We began to realise that the internet could be a valuable resource. We wanted to use it in an imaginative way - not to mention governors or Ofsted. I wanted it to be for the children, not to advertise the school.
The autumn term project in 1999 for the upper end of the school was on the Aztecs. So I took the QCA scheme, modified it and wrote the Aztec part of the site for our topic work. Over the next two years, every topic that came up for Years 3 to 6 - the Tudors, the Victorians, India - I wrote a website section.
At first, we just had it working on our network, I had no idea about putting it out on to the world wide web. But when we did set it up, we were impressed when people started looking at it. I adapt the site according to the reaction I get from the children and teachers.
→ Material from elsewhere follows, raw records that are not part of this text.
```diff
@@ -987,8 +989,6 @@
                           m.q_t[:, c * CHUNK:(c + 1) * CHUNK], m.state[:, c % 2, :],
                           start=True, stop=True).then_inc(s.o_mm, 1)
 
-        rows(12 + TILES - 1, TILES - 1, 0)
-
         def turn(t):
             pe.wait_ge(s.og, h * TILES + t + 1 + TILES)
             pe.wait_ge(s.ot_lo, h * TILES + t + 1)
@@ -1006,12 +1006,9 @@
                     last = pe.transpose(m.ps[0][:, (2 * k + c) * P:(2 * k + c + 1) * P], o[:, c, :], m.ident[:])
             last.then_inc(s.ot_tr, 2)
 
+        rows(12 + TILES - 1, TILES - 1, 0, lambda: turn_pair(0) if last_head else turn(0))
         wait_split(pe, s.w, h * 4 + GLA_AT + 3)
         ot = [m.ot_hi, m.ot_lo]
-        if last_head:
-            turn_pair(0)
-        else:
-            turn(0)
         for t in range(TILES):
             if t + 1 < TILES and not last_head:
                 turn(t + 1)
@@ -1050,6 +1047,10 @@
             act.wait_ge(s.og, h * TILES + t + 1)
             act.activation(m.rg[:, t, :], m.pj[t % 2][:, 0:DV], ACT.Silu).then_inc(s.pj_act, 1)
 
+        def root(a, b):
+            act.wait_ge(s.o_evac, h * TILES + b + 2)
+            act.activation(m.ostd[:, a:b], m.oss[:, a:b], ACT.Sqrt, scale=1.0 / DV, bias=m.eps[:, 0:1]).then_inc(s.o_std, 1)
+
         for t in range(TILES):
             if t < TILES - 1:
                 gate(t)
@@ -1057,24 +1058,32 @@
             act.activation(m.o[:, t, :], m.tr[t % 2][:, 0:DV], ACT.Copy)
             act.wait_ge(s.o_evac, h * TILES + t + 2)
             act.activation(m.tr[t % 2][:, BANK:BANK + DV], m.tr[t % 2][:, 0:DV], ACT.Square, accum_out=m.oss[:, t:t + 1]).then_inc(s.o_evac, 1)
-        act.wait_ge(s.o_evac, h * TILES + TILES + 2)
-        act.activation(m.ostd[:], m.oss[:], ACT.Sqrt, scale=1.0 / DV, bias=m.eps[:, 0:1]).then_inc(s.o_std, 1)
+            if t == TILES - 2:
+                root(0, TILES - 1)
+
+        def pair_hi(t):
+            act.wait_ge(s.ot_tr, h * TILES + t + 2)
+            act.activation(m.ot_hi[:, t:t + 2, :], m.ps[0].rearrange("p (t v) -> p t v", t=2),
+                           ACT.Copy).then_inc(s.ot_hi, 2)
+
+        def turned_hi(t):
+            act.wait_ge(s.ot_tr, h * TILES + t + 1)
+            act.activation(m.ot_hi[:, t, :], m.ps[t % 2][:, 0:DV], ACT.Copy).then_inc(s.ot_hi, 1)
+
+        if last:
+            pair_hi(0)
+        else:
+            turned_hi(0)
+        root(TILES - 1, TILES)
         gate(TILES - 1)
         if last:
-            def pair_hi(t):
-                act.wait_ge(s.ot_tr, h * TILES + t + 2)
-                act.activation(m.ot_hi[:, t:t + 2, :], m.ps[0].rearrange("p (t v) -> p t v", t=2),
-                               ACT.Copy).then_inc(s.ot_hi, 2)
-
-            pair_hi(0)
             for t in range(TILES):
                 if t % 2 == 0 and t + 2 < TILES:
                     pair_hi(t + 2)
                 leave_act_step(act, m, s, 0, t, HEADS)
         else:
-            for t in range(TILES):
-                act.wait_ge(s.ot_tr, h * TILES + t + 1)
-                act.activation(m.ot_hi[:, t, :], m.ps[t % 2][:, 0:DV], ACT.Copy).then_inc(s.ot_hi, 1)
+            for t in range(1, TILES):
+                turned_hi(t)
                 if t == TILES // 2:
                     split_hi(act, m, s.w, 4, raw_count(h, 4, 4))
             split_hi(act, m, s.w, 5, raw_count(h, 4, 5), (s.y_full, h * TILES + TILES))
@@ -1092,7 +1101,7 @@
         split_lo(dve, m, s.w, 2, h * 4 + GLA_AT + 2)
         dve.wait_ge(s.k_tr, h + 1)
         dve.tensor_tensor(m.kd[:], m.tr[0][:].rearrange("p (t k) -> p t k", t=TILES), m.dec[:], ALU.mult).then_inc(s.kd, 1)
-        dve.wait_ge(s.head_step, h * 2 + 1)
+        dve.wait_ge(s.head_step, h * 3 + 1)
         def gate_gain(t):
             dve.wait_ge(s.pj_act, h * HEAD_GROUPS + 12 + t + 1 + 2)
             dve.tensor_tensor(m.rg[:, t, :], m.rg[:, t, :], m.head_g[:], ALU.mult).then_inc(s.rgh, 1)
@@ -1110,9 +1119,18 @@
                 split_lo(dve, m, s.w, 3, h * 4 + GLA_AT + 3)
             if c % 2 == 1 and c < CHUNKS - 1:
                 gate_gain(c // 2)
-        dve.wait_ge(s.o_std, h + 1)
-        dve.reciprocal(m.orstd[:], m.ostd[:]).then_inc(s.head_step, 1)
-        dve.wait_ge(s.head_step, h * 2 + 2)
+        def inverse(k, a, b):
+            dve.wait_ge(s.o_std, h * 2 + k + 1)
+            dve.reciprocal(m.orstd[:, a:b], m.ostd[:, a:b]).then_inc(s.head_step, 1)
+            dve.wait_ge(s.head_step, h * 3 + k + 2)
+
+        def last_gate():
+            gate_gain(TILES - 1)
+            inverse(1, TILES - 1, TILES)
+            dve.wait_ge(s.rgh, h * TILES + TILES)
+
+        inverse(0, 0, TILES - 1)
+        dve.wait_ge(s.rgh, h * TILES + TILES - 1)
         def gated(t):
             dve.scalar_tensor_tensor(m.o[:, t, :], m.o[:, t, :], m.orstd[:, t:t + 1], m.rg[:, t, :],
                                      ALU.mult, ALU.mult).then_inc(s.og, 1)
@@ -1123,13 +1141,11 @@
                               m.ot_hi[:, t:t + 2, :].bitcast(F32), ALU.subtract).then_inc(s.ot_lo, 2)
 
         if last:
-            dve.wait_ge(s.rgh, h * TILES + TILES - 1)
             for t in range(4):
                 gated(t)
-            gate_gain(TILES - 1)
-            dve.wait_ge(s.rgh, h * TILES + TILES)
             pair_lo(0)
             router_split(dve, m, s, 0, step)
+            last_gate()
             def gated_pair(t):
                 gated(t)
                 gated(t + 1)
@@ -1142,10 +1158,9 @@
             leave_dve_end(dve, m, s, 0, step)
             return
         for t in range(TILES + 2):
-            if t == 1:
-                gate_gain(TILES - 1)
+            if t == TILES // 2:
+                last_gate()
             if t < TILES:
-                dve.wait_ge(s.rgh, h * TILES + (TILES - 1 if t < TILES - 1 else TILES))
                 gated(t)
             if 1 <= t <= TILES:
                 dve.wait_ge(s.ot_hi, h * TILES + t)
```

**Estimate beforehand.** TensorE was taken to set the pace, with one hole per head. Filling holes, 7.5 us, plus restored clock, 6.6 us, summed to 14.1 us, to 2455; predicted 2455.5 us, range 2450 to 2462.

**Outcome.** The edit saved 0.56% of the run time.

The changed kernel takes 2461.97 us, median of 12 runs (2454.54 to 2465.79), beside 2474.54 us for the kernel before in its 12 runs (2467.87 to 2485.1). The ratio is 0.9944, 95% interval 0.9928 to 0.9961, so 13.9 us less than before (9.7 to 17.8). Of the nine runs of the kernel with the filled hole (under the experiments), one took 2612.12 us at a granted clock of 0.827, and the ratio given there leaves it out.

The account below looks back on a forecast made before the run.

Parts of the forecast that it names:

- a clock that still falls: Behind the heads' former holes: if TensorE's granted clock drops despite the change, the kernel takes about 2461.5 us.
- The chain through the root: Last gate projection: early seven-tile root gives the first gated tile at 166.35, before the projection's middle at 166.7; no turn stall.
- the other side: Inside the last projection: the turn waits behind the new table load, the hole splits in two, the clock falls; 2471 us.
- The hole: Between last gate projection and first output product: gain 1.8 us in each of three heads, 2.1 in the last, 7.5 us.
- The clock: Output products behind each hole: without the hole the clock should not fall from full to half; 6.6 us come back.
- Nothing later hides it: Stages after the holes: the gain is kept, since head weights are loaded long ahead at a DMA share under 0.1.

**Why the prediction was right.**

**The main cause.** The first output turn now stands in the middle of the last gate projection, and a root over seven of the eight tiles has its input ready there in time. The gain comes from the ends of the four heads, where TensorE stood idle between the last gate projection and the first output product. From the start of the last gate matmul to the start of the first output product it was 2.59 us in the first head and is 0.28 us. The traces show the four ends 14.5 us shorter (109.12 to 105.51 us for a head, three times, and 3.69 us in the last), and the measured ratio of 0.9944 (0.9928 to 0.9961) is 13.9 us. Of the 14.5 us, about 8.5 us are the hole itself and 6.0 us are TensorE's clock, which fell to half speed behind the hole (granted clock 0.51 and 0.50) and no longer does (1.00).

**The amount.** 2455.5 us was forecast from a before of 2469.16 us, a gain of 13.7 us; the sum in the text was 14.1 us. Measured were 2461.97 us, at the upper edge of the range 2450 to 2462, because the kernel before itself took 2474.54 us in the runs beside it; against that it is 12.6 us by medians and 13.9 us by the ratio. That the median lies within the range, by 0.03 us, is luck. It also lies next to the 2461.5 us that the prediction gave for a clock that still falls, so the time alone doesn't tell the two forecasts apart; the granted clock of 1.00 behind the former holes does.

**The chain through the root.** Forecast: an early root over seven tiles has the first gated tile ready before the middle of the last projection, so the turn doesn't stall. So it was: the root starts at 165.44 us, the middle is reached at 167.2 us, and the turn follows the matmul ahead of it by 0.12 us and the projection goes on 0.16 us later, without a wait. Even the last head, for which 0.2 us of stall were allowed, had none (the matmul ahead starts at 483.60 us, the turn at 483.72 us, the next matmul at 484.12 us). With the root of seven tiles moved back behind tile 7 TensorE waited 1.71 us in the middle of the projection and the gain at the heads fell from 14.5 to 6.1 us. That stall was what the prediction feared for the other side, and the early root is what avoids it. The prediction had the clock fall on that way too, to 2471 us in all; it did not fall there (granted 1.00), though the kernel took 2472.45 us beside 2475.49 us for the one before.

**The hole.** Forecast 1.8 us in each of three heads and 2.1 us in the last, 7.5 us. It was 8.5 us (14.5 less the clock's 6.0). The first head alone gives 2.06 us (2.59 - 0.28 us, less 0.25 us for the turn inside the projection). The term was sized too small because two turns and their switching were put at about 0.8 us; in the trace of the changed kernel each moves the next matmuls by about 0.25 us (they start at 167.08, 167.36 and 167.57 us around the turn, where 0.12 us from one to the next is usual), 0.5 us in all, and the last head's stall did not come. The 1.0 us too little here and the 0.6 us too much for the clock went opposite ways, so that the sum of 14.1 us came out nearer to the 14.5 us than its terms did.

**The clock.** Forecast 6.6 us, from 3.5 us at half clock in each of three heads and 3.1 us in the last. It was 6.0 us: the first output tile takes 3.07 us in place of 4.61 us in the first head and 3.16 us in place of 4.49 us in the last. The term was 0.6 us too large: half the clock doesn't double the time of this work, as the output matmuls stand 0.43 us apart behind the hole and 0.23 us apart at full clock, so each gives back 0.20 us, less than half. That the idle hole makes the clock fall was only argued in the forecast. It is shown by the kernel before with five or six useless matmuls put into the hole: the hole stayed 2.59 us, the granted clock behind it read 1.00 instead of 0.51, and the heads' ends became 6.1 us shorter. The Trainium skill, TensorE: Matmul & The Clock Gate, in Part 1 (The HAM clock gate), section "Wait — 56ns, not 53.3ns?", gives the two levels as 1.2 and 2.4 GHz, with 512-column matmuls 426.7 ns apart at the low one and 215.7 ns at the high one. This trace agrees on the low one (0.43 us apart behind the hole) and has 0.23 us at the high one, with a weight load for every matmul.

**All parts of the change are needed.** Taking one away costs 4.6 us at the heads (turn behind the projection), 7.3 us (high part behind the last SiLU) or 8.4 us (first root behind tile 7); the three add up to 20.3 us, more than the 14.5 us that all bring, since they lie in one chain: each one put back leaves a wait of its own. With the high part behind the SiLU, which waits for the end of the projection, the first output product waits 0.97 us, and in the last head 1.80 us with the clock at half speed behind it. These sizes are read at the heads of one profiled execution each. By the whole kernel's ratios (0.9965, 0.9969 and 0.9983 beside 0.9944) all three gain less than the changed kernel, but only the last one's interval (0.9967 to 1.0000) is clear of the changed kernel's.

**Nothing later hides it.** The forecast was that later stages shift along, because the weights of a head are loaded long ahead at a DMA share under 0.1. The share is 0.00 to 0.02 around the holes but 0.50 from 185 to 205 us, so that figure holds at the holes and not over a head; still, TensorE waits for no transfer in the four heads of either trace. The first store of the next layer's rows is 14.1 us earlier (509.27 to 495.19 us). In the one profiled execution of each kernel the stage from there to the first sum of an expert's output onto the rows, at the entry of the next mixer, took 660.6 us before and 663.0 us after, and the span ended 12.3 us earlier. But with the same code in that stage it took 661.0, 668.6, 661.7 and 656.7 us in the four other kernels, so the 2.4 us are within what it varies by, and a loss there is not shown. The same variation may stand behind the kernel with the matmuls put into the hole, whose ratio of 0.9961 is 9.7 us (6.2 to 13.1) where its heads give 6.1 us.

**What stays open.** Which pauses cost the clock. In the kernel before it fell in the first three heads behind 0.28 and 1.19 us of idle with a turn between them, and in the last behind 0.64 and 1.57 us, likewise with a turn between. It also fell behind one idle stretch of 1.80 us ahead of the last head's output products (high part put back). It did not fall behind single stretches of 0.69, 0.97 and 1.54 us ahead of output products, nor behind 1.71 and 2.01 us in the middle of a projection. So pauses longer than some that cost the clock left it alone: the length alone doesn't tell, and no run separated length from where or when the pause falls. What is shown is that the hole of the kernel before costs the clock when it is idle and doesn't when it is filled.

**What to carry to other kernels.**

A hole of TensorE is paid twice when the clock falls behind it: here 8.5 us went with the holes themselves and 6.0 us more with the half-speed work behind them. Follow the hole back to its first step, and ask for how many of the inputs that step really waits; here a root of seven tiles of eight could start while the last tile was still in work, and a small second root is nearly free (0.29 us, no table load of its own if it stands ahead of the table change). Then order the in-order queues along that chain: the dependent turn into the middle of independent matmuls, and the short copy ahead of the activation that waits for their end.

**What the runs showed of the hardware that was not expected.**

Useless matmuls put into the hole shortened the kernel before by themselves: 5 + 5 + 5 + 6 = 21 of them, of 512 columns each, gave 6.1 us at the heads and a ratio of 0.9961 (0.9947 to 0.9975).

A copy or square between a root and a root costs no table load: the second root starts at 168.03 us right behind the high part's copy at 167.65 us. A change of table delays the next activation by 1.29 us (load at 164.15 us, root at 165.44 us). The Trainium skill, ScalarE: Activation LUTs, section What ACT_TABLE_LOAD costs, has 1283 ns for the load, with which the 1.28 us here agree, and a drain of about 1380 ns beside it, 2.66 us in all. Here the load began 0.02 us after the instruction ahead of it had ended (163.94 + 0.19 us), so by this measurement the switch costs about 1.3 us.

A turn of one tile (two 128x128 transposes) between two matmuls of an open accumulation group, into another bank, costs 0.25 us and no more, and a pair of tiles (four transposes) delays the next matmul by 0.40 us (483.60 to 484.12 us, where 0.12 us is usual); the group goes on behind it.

We even managed to get the Aztec site translated into Spanish. A guy in Mexico City, who’d been looking at it, wanted to use it for his children, so he volunteered to translate it. The same happened with Ancient Greece - someone in Greece volunteered.
Today, there are 2,000 pages on the site. We only track visits to 35 of them because it’s expensive to do. In one day, recently, we had more than 3,000 hits on the Aztec site alone. We also get a few hundred emails a day - and not just from children. We’ve had education ministers from Australia writing in, and archbishops and professors. And we have won several awards. The one we enjoyed receiving the most was from Yell.com - Learn UK beat us but we beat the BBC. We accepted the award at a Bafta-style champagne reception.
Our website’s success has surprised us - after all, we’re just a little primary school in Yorkshire. We do nothing to publicise it - it just keeps on growing. When I started it, I knew two people who lived abroad - my aunt in Canada and my cousin in France. I couldn’t count the number now.
We did think of asking users to pay for parts that would be of use to UK teachers. I had so many replies from people who saw it as free, so in the spirit of the internet, I thought we’d rather stay free and keep our friends.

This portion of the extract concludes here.